Это уж мои собственные рассуждения; мадемуазель Абер этого не говорила, а только, продолжая разговор о сестре, сказала:
– Поскольку мы с ней расстаемся, то разлука должна быть окончательная, без возврата. Конец, и все; но ты не умеешь готовить, а если бы даже и умел, все равно, у меня насчет тебя совсем другие планы.
– Заранее отдаю себя в полное ваше распоряжение, – сказал я, – но раз об этом зашла речь, какую же работу вы для меня предназначаете?
– Сейчас не время говорить о моих намерениях, – отвечала она, – но ты, вероятно, заметил, что я ни словом не обмолвилась перед хозяйкой о том, что ты слуга; по одежде она тоже не могла этого определить; так помни: когда мы переберемся к ней, держись того же тона, какой приму я. Не спрашивай сегодня больше ни о чем – это все, что я пока могу тебе сказать.
– Пусть с божьей помощью все будет так, как вам угодно, – сказал я, в восторге от ее слов, так много мне обещавших, – но прежде надо обдумать еще одну мелочь: ведь хозяйка, чего доброго, полюбопытствует насчет моей особы и спросит: «А вы-то кто такой?» Кто же я, мадемуазель? Кем я должен быть? По вашей воле я становлюсь господином, но кто таков этот господин? Господин Жакоб? Достаточно ли этого? В купели меня нарекли Жакобом, и лучшего имени мне не надо, менять его на Другое я не стану, да и зачем? Пусть оно останется при мне; но к нему требуется еще одно; отца моего многие зовут «хозяин из Ля Валле»,[24] так не называться ли мне, его сыну, господином де Ля Валле, если вы не против?
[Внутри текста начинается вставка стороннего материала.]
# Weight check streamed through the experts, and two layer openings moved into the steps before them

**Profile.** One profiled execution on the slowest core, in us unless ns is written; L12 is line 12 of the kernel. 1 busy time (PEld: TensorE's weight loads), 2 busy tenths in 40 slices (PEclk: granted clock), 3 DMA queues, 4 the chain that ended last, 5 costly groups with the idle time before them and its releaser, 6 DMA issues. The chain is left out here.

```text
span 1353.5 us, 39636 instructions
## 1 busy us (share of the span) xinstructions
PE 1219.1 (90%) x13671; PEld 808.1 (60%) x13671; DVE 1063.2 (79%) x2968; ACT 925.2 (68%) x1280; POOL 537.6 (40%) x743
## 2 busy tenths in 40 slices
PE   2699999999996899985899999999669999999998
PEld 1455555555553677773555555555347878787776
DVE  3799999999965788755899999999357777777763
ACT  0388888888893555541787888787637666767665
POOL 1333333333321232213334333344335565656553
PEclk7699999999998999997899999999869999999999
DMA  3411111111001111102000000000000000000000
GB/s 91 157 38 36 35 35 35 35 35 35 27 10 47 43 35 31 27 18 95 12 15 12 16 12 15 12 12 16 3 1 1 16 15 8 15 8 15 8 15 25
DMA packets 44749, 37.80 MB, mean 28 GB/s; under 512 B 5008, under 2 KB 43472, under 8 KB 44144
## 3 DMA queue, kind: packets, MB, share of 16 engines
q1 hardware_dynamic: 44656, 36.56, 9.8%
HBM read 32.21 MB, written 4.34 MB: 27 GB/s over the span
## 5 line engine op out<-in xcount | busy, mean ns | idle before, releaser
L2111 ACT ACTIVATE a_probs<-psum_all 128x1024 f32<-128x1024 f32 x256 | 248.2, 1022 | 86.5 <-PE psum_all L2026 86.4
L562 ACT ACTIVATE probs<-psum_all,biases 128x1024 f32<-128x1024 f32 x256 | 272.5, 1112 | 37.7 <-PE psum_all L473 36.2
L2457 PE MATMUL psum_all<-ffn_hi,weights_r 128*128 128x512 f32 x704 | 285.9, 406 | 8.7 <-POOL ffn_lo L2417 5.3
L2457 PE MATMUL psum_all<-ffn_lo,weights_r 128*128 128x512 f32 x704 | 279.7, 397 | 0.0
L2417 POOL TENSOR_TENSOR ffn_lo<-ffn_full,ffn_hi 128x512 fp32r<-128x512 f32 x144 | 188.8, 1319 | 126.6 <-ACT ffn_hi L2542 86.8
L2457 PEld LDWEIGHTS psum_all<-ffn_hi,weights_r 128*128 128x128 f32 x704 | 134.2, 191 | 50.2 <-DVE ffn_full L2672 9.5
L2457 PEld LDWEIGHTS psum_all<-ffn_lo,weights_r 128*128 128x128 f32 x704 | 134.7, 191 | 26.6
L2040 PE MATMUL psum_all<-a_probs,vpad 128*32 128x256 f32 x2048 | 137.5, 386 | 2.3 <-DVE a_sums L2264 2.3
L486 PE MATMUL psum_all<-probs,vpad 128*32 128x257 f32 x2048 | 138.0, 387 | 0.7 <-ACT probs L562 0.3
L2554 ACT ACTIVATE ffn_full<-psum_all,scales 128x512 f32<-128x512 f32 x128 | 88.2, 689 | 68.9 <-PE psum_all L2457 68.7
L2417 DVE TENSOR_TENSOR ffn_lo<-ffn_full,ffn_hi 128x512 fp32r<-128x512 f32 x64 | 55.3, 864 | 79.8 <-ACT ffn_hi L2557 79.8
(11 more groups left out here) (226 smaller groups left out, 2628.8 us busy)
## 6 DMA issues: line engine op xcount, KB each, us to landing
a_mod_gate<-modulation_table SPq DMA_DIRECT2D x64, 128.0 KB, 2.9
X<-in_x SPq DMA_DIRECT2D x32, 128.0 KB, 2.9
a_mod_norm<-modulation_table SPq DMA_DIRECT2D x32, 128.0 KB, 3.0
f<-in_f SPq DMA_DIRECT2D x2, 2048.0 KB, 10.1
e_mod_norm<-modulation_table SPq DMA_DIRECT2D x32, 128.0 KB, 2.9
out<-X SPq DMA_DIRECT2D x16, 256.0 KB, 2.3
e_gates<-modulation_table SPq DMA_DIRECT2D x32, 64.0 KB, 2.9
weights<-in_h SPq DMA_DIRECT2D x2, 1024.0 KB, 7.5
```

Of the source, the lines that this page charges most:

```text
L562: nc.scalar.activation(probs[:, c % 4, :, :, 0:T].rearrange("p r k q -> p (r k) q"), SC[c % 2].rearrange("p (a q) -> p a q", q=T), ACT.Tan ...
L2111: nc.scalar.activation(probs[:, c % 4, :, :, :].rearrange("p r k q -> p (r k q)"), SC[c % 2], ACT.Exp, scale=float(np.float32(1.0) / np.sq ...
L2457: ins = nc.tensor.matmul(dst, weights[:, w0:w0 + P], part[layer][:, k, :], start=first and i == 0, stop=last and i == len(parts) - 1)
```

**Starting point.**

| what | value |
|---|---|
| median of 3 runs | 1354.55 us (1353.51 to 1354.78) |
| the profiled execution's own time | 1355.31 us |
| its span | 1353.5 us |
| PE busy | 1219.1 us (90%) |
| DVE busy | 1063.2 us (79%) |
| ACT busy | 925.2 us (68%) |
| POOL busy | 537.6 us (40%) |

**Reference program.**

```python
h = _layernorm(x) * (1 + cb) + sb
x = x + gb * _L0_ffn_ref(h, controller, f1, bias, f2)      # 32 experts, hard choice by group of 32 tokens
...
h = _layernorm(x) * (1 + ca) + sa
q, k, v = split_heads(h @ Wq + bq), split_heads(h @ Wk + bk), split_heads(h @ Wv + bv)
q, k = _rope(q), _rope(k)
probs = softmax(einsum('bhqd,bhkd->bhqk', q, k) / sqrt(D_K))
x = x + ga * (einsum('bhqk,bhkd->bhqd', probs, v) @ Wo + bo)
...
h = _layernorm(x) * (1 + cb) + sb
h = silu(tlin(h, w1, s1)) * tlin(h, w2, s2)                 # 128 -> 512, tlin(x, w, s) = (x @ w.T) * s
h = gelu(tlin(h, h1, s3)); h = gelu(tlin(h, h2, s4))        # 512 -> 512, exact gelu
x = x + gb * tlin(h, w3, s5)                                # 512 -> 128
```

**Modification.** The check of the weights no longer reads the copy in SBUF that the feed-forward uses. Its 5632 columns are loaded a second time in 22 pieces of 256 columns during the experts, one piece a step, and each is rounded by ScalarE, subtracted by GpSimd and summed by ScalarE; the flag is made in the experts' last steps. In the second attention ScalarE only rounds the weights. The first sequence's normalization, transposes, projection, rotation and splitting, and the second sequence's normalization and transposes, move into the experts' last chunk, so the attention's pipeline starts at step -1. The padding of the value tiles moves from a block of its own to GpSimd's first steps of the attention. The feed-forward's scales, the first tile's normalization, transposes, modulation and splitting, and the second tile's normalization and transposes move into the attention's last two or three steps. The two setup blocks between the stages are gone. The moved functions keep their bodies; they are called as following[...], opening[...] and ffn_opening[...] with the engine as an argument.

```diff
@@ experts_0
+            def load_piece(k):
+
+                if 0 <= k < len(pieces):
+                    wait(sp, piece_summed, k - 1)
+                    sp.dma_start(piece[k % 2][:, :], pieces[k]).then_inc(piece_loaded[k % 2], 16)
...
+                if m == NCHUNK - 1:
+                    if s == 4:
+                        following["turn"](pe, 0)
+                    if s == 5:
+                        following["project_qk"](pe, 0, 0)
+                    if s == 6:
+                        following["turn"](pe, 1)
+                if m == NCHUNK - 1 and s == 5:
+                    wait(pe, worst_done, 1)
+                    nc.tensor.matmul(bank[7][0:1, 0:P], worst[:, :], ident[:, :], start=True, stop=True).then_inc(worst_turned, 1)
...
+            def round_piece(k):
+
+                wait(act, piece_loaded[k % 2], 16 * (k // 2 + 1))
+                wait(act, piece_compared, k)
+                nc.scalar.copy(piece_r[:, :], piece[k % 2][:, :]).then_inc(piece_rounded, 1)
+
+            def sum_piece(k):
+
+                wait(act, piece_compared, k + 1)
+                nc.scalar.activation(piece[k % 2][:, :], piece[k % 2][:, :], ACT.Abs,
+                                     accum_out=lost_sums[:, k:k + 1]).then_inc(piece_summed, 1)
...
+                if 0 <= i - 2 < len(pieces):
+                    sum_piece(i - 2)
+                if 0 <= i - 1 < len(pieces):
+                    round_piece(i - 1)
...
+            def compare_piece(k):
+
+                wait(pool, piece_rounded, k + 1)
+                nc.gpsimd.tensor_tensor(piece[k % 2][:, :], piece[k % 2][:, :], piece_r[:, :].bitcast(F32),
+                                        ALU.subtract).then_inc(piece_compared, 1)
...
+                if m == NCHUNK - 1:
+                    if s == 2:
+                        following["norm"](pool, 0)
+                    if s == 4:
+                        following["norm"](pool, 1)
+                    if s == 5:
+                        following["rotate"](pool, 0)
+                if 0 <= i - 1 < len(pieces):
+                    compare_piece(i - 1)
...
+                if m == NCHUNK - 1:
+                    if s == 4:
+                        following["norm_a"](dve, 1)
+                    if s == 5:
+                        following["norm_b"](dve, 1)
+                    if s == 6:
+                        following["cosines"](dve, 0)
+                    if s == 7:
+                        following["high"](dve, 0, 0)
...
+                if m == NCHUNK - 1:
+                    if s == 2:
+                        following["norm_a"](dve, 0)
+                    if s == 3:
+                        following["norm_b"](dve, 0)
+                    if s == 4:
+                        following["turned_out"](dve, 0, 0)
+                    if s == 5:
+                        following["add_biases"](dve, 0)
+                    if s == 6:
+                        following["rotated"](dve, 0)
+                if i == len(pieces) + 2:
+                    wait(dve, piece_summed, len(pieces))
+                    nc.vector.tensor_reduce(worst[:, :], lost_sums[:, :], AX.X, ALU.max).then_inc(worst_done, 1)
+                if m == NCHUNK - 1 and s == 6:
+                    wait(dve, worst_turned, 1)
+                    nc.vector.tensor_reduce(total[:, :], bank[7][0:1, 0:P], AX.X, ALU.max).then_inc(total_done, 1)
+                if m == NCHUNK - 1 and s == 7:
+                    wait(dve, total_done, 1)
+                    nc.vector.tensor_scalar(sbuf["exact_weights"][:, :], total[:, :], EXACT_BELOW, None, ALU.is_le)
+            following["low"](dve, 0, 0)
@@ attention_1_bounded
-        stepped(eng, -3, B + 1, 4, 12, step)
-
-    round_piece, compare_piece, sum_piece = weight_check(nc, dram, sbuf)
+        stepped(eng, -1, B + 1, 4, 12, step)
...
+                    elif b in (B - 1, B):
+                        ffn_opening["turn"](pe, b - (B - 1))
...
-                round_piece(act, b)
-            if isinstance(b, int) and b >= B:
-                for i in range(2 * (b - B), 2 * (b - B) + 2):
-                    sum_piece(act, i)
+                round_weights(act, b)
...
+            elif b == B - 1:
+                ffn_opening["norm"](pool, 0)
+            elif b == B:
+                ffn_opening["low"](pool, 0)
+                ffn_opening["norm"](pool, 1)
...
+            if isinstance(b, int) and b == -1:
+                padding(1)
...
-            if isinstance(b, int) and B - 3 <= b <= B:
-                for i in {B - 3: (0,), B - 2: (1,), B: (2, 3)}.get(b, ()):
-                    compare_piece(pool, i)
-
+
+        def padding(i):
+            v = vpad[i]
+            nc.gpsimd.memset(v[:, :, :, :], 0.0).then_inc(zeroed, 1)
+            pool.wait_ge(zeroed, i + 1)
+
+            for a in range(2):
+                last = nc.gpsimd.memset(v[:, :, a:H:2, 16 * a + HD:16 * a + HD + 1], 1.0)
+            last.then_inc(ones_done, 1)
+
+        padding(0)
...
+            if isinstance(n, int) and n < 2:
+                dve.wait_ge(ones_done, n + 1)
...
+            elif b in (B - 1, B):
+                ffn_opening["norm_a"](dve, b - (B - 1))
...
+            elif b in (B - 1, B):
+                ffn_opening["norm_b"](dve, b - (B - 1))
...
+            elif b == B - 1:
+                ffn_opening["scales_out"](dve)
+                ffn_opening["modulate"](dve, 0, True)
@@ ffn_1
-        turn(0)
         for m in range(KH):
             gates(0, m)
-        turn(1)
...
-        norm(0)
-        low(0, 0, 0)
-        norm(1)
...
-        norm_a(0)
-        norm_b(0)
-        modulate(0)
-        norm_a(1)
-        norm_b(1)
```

– Отлично! – сказала она, смеясь. – Ты отлично придумал, господин Де Ля Валле, так себя и называй.
– Это еще не все, – сказал я, – если меня спросят: «Господин де Ля Валле, а что вы делаете в доме мадемуазель Абер?» что я должен отвечать?
– Ну, – сказала она, – не вижу в этом ничего страшного; скоро все Разъяснится. В квартире, которую я сняла, есть комнатка, весьма уд’Аленная от моей; ты поселишься там под видом моего родственника, помогающего мне в делах. К тому же очень скоро мы уладим все эти затруднения; несколько дней мне вполне достаточно, чтобы привести в исполнение одну мысль, и медлить с этим делом не следует. Обстоятельства не допускают промедления. Не говори ни о чем в доме сестры, пусть эти несколько дней тебя считают по-прежнему лакеем. Завтра ты еще раз зайдешь к нашей новой хозяйке; она, как кажется, женщина услужливая; ты попросишь ее подыскать для нас кухарку, и если она будет расспрашивать, кто ты такой, отвечай, как мы условились: назови себя господином де Ля Валле, моим родственником; по внешности твоей она ничего не заподозрит.
– Эх, чертовщина! До чего мне все это нравится! Сердце так и поет, сам не знаю отчего! Так значит, я ваш кузен? Ах, кузина, если бы я мог выбирать себе звание, я бы совсем не родственником вашим хотел быть! Я начинаю входить во вкус! Родство с вами для меня великая честь, это так; но ведь бывает же, что честь шагает в ногу с удовольствием, не правда ли?